▶ [What you are asked to do]:
What follows is a set of records. Repeat every one of them exactly.

· · · · ·

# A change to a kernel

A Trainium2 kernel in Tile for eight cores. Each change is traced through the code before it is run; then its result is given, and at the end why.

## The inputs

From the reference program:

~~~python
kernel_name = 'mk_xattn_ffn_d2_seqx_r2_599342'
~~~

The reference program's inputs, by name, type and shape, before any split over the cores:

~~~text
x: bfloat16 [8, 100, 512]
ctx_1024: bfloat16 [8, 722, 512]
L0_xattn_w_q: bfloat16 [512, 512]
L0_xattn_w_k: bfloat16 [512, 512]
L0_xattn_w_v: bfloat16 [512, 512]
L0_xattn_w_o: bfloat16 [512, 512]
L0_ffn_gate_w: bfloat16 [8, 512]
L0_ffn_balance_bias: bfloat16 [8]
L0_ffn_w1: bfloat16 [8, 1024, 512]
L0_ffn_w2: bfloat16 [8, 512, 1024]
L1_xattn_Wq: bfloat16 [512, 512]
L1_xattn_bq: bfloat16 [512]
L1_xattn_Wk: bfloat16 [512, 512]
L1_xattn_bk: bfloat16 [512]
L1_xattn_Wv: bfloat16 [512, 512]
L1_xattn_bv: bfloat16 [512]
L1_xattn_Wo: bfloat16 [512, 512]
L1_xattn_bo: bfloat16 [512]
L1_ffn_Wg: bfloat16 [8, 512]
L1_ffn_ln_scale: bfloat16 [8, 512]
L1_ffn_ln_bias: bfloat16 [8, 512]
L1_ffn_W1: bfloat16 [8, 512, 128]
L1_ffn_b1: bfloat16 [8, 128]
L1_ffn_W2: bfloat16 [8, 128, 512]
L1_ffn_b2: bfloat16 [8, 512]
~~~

· · · · ·

▶ [Written solution]:
# A change to a kernel

A Trainium2 kernel in Tile for eight cores. Each change is traced through the code before it is run; then its result is given, and at the end why.

## The inputs

From the reference program:

~~~python
kernel_name = 'mk_xattn_ffn_d2_seqx_r2_599342'
~~~

The reference program's inputs, by name, type and shape, before any split over the cores:

~~~text
x: bfloat16 [8, 100, 512]
ctx_1024: bfloat16 [8, 722, 512]
L0_xattn_w_q: bfloat16 [512, 512]
L0_xattn_w_k: bfloat16 [512, 512]
L0_xattn_w_v: bfloat16 [512, 512]
L0_xattn_w_o: bfloat16 [512, 512]
L0_ffn_gate_w: bfloat16 [8, 512]
L0_ffn_balance_bias: bfloat16 [8]
L0_ffn_w1: bfloat16 [8, 1024, 512]
L0_ffn_w2: bfloat16 [8, 512, 1024]
L1_xattn_Wq: bfloat16 [512, 512]
L1_xattn_bq: bfloat16 [512]
L1_xattn_Wk: bfloat16 [512, 512]
L1_xattn_bk: bfloat16 [512]
L1_xattn_Wv: bfloat16 [512, 512]
L1_xattn_bv: bfloat16 [512]
L1_xattn_Wo: bfloat16 [512, 512]
L1_xattn_bo: bfloat16 [512]
L1_ffn_Wg: bfloat16 [8, 512]
L1_ffn_ln_scale: bfloat16 [8, 512]
L1_ffn_ln_bias: bfloat16 [8, 512]
L1_ffn_W1: bfloat16 [8, 512, 128]
L1_ffn_b1: bfloat16 [8, 128]
L1_ffn_W2: bfloat16 [8, 128, 512]
L1_ffn_b2: bfloat16 [8, 512]
~~~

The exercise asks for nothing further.